When the cytokines PDGF and CSF1 are assumed to be in a quasi-steady state, the reduced model (Box 1) has a similar structure to the one developed by ref. 25. For a comparison of the two models refer to the mathematical modeling appendix in the Supplementary information section. In contrast to ref. 25, the activation rates of the two cell populations are modified by the impact of inflammation and hypoxia. Under normoxic conditions (\(H=0\)), there is a single stable steady state:

$$m=\frac{y\left(1+\lambda y\right)}{\lambda y+{\delta }_{1}},$$
(6)
$$f=0.$$
(7)

In hypoxia, this steady state exists along with two additional steady states.

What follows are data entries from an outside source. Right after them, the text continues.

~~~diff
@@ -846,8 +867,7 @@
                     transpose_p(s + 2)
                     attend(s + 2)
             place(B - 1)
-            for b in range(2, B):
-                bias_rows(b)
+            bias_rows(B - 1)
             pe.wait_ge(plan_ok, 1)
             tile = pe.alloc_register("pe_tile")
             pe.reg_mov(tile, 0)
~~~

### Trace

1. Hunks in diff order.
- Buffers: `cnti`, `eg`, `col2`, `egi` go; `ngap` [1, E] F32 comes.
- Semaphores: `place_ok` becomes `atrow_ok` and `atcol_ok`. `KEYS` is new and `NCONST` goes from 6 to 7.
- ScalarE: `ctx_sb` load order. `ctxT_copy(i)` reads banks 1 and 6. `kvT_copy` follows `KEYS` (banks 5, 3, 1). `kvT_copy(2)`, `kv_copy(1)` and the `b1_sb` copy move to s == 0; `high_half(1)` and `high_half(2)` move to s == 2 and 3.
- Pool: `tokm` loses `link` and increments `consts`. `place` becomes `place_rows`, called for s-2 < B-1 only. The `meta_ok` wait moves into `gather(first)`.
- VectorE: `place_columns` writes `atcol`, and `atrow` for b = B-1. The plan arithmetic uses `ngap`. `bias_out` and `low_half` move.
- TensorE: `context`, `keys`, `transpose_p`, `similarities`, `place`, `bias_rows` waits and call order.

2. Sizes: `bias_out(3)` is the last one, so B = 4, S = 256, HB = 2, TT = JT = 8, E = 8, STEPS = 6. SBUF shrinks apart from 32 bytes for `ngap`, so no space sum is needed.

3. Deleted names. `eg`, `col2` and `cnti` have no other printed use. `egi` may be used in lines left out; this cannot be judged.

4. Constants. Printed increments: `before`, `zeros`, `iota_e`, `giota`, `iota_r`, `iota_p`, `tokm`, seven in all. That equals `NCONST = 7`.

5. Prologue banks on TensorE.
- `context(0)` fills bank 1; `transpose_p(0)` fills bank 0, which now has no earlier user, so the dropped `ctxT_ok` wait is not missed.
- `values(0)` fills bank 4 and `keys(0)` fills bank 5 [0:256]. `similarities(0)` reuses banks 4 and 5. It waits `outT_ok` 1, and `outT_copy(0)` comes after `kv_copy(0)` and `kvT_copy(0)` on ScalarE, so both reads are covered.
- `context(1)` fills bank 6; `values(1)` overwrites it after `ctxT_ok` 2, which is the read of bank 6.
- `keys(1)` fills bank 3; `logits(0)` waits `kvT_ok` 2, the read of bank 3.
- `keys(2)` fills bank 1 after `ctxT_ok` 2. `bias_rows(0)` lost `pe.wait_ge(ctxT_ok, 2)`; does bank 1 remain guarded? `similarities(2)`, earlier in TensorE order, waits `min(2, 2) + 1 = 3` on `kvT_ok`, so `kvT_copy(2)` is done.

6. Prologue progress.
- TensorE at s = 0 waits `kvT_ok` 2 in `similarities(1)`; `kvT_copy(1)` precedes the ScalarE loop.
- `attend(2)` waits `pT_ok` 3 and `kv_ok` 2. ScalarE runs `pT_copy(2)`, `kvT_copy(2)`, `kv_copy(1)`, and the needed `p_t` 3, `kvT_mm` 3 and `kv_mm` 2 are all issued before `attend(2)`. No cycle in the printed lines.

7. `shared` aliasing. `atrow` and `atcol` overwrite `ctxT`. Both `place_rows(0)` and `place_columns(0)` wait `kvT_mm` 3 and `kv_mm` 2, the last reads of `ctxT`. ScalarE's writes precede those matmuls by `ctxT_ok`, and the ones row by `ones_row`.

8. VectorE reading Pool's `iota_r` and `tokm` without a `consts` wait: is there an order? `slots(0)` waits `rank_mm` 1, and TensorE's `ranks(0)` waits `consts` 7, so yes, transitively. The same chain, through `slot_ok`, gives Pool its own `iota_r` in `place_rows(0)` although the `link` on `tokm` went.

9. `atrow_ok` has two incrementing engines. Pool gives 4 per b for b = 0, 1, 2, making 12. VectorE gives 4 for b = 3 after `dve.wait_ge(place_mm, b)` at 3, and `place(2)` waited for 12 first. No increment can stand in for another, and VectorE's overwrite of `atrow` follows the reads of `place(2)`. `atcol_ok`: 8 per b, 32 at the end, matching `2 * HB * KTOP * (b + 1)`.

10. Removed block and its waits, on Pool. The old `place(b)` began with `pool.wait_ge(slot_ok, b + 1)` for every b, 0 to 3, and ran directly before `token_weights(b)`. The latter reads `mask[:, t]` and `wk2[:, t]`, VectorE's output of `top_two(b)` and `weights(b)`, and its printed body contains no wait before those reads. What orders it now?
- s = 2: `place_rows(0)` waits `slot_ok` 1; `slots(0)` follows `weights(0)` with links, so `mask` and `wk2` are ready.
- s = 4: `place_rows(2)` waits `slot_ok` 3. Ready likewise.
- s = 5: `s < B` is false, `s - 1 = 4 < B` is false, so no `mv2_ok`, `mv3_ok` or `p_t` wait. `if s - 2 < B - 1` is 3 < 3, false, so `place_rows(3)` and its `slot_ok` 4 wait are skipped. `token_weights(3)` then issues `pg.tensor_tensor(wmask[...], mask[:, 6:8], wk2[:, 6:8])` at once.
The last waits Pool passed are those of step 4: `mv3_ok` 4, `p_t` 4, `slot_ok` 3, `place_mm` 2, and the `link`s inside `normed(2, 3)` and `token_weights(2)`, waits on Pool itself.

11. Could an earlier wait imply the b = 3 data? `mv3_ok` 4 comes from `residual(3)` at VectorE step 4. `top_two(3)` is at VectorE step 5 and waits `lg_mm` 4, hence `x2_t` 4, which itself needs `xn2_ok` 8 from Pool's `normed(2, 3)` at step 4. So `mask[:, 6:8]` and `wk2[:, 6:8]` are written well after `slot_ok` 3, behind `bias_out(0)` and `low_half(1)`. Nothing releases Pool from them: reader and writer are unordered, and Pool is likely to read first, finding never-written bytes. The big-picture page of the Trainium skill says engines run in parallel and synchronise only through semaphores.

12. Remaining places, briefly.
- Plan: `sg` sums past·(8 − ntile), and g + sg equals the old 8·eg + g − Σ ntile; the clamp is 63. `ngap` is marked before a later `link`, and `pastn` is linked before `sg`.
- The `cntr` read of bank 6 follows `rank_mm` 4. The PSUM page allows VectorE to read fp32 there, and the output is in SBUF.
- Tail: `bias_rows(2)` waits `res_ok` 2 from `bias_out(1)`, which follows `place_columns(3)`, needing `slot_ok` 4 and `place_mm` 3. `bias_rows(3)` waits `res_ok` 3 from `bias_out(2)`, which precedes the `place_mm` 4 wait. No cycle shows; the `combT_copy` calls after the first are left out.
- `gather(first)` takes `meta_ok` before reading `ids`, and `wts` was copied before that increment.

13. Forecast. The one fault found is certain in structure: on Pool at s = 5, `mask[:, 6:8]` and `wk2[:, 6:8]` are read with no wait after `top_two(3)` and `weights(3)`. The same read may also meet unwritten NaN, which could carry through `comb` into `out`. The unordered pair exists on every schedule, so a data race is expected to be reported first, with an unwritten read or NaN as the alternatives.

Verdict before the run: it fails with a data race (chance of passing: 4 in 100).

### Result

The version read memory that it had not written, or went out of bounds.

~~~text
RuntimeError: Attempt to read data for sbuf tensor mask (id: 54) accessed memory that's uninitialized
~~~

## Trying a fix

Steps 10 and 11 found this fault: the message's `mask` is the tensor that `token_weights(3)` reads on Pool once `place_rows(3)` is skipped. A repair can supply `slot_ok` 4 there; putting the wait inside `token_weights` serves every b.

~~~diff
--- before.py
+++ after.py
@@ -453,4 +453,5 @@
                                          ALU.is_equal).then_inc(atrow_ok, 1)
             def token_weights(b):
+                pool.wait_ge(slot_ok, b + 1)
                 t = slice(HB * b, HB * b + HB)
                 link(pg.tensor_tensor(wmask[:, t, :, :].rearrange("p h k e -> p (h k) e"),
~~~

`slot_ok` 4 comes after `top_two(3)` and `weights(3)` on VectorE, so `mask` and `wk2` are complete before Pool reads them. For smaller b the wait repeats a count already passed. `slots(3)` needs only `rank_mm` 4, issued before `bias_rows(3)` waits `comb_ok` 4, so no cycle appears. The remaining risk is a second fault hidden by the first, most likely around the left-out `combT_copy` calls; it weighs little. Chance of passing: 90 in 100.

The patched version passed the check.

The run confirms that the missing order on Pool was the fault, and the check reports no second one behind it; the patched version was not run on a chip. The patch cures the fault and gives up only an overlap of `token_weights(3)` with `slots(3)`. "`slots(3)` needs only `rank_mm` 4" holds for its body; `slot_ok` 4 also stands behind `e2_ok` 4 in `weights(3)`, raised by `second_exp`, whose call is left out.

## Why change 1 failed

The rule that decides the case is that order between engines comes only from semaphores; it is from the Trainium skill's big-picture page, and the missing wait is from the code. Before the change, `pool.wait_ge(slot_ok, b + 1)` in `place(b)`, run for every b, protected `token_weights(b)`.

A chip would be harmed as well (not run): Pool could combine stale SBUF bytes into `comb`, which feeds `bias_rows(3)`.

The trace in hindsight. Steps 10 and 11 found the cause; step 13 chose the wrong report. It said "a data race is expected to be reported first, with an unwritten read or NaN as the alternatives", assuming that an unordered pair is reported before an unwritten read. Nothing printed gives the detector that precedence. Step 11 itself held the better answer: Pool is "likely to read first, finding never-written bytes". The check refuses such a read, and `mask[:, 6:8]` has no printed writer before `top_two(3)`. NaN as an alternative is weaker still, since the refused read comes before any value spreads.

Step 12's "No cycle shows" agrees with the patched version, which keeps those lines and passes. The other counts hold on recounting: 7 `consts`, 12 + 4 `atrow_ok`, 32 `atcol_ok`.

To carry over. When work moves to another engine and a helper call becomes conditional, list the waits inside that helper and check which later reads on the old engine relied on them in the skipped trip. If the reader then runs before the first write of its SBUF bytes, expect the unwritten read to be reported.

Linear stability analysis reveals that the steady state common to hypoxic and normoxic conditions (the “healthy” steady state) is a stable node as long as:

$$H \, < \, \frac{{\delta }_{2}}{\beta }\left(\lambda+\frac{{\delta }_{1}}{y}\right),$$
(8)

or written in terms of the inflammation level, which defines a critical inflammation, above which the system cannot return to the healthy state:

$$y \ < \ {y}_{{{\mbox{cr}}}}=\frac{{\delta }_{1}}{\frac{\beta }{{\delta }_{2}}H-\lambda }.$$
(9)

It should be noted that, in the limit of very high inflammation (\({\delta }_{1}\ \ll \ \lambda\)), stability of the healthy state is still possible, as the stability condition reduces to:

$$H \, < \, \frac{\lambda {\delta }_{2}}{\beta }.$$
(10)

One of the two steady states found only in hypoxic conditions is numerically found to correspond to a saddle point, while the other can be a stable or unstable node (“fibrotic” steady state) with \(f\approx 1\) and \(m\,\gg\, 1\). The inflammation-hypoxia space can be partitioned into three regions depending on the stability of the two nodes: (I) the healthy state is stable, the fibrotic state is unstable; (II) both states are stable; (III) the healthy steady state is unstable, the fibrotic state is stable (Fig. 10b).

Statistical analysis

Statistical analysis was performed using Prism version 7.0 (GraphPad software). Comparisons were calculated by two-way ANOVA test applying Tukey’s multiple comparisons correction. The level of statistically significant difference was defined as p < 0.05.

Reporting summary

Further information on research design is available in the Nature Research Reporting Summary linked to this article.